Kids, ask your parents about AIDS

AIDS Night in America

AIDS Night in America, 1985. That was the hot summer night most of America sat in front of the news and learned about the new terror threatening to kill more Americans having sex than Jason in a hockey mask on Friday the 13th.

July 25, 1985. That’s when most of America first heard about AIDS and the most famous person dying of “the deadly disease” to date. What people saw on TV was actor Rock Hudson, the formerly virile leading man thought to be straight, fading away by the second. What people thought in their minds was: oh, fuck. Who have I slept with in the last 10 years and am I gonna end up like Rock?

“Who needs to acquire a disease, manageable or otherwise?”

Young America was scared shitless. The era of free love was officially over. The news stunned a nation, a Sexual 9/11 no one could ignore. Coverage of AIDS was endless for months.

Kids, go ask your parents! Really! Go talk about it with them. Ask them what it was like hearing that they could die from sex. Parents, share it with your horny teenagers, and the younger siblings who look up to them. Share with them how horrifying it felt hearing scientists tell the world, “there’s not much we know or can do about this virus right now, but we do know it’s sexually transmitted.”

80s babies: ask older people how it felt getting that wake-up call.

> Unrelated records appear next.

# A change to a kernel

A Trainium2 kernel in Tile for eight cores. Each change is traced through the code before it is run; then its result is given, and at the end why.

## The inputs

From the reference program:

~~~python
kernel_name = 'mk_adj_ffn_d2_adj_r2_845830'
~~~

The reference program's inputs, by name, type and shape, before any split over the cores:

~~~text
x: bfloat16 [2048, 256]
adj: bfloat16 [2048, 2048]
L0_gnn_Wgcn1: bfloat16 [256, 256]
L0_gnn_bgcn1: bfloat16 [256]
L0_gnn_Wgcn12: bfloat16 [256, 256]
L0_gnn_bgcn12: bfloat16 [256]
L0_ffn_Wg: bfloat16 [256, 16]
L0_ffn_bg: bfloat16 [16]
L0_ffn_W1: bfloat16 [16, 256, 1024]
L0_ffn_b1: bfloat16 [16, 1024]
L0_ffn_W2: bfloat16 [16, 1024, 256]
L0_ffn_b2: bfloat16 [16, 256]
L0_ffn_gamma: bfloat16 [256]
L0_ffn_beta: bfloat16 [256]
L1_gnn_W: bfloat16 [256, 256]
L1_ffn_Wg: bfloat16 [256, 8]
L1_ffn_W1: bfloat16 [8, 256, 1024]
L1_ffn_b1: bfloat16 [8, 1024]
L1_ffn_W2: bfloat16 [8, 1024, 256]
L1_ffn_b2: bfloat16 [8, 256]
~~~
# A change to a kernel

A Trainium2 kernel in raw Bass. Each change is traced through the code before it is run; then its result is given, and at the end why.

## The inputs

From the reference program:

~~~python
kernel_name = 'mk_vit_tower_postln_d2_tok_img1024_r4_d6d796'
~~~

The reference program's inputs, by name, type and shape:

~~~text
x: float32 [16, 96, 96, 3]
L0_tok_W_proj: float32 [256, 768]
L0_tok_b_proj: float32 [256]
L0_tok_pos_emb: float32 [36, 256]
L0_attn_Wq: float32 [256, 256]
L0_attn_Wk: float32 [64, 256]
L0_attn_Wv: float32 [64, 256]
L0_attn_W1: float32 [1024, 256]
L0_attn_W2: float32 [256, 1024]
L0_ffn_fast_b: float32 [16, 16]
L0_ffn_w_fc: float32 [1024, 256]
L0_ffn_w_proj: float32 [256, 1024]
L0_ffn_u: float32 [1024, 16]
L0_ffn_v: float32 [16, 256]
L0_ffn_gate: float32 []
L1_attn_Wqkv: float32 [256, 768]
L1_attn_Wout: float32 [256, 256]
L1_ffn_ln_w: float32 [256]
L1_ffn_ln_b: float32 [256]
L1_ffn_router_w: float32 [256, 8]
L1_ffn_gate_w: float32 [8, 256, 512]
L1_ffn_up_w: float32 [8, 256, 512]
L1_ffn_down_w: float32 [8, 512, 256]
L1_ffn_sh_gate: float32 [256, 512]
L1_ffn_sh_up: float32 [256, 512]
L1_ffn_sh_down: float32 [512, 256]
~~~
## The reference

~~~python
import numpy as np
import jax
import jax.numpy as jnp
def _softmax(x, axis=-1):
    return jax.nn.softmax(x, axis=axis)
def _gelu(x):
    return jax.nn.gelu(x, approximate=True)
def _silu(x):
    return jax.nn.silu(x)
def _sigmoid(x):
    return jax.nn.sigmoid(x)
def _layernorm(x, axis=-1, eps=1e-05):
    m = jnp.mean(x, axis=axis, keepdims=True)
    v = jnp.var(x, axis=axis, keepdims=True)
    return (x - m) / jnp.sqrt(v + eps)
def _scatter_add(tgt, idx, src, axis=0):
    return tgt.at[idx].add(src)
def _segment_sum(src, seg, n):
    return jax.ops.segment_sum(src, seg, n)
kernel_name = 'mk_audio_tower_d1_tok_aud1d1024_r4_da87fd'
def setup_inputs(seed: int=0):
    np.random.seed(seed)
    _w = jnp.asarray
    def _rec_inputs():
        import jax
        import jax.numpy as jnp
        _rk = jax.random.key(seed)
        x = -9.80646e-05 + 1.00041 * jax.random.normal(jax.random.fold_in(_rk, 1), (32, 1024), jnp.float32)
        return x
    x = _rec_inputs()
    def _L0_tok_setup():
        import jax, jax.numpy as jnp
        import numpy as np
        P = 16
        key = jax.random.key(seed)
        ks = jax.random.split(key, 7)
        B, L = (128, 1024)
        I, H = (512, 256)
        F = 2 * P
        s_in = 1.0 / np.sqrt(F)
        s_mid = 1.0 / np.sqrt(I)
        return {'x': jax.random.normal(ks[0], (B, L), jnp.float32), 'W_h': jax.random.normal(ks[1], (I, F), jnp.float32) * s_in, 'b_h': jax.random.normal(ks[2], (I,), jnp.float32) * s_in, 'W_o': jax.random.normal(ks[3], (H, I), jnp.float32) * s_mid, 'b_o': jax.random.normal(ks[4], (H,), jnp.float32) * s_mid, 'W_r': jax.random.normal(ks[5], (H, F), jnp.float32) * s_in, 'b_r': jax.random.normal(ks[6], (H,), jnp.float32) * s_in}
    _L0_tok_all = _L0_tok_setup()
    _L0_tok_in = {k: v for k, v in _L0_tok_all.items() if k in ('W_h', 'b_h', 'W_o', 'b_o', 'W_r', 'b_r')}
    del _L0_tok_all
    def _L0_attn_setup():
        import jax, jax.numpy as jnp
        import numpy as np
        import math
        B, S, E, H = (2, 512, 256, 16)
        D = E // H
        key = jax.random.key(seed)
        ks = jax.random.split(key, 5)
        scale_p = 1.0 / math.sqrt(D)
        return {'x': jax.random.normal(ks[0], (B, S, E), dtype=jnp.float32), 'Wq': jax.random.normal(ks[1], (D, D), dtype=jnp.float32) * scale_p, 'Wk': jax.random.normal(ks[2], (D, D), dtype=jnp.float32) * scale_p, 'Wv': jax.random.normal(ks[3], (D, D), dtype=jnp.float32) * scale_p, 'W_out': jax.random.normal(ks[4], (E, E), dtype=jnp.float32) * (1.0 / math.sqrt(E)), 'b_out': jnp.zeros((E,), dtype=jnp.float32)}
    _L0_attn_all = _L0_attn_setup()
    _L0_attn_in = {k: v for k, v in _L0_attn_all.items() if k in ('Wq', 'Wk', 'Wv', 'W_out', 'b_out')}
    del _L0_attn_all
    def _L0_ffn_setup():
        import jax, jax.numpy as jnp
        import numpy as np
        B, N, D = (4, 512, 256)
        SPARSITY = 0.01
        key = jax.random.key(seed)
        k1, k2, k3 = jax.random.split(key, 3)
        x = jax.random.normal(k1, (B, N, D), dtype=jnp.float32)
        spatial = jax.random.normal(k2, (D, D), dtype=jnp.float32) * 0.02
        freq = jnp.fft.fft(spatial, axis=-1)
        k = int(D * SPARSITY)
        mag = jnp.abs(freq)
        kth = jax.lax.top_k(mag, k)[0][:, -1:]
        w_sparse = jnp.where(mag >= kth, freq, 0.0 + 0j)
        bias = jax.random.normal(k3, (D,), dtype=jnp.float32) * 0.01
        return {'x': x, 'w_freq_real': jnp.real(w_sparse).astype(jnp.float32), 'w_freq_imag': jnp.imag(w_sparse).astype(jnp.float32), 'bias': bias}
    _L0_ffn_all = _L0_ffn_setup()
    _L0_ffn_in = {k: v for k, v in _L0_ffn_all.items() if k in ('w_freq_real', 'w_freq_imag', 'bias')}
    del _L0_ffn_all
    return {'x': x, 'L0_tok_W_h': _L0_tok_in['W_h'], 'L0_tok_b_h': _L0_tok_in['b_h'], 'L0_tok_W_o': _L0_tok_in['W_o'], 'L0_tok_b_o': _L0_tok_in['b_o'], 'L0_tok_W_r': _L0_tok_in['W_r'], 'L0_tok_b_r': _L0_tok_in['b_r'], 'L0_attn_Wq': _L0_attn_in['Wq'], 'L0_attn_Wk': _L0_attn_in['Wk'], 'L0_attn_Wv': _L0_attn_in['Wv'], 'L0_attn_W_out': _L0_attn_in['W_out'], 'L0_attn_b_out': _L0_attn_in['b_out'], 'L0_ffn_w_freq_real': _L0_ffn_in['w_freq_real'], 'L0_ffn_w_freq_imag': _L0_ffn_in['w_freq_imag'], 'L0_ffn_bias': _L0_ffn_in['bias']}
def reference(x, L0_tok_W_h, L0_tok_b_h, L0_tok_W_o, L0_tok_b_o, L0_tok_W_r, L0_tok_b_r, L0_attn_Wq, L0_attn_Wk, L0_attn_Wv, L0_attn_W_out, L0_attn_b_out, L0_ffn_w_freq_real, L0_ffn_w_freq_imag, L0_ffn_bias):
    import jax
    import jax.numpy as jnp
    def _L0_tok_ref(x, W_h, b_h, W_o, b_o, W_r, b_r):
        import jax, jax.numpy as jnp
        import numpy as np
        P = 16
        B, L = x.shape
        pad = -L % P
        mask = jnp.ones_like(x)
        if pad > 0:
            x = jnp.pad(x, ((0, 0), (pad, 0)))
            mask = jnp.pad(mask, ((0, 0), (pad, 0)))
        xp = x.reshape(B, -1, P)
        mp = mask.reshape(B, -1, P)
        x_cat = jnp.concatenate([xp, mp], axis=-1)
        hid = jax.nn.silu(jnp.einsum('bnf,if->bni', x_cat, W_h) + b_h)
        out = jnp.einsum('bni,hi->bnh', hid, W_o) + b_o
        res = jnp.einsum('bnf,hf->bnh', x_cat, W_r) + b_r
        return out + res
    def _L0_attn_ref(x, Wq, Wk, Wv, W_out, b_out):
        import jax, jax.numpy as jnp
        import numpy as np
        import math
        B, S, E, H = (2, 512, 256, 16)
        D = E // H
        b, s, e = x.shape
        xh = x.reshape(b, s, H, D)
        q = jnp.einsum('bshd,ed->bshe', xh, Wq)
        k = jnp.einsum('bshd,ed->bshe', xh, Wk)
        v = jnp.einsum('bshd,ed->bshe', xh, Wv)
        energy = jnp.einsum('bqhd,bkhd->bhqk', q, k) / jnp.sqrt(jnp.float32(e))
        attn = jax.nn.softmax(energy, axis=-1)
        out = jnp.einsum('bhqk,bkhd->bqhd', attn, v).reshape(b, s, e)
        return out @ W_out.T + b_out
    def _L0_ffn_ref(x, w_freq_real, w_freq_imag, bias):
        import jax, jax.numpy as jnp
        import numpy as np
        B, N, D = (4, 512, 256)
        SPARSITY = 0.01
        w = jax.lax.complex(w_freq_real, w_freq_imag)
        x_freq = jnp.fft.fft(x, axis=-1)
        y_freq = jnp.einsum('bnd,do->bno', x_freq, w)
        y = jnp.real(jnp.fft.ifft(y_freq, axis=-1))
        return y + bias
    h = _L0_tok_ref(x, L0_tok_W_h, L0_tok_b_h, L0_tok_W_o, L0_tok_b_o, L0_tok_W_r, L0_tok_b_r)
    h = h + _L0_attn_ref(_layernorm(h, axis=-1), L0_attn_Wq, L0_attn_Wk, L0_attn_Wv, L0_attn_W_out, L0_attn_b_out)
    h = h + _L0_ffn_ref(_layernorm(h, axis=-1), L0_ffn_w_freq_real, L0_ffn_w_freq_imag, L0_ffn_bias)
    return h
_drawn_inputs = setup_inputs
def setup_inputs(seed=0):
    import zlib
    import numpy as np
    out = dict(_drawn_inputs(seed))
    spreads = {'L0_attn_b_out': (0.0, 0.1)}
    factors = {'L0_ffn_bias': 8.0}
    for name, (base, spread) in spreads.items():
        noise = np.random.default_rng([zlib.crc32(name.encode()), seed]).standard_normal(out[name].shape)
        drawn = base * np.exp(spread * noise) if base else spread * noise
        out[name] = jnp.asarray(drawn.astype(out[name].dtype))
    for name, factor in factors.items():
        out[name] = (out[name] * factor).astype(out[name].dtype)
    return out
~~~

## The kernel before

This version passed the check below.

America: remember the sexual terror, talk about it honestly and openly. Why? Then maybe, just maybe, America can begin to get a grip on the AIDS Epidemic Part 2, happening this very moment all over the United States.

It’s happening again, in part, because a new generation has grown up clueless about safe sex and the consequences of not having it. AIDS is still around. Sure some now call it a manageable disease, but ignorance abounds, and infection rates are highest among young men and women, especially those of color.

Who needs to acquire a disease, manageable or otherwise?

America needs to deal with AIDS, only this time armed with two decades-plus of knowledge, experience and information. So, kids, parents, America: get with the program, and start by checking out the AIDS Monster Movie Marathon, a story told backwards in a car driving forward.

The alternative is a future going back to the past.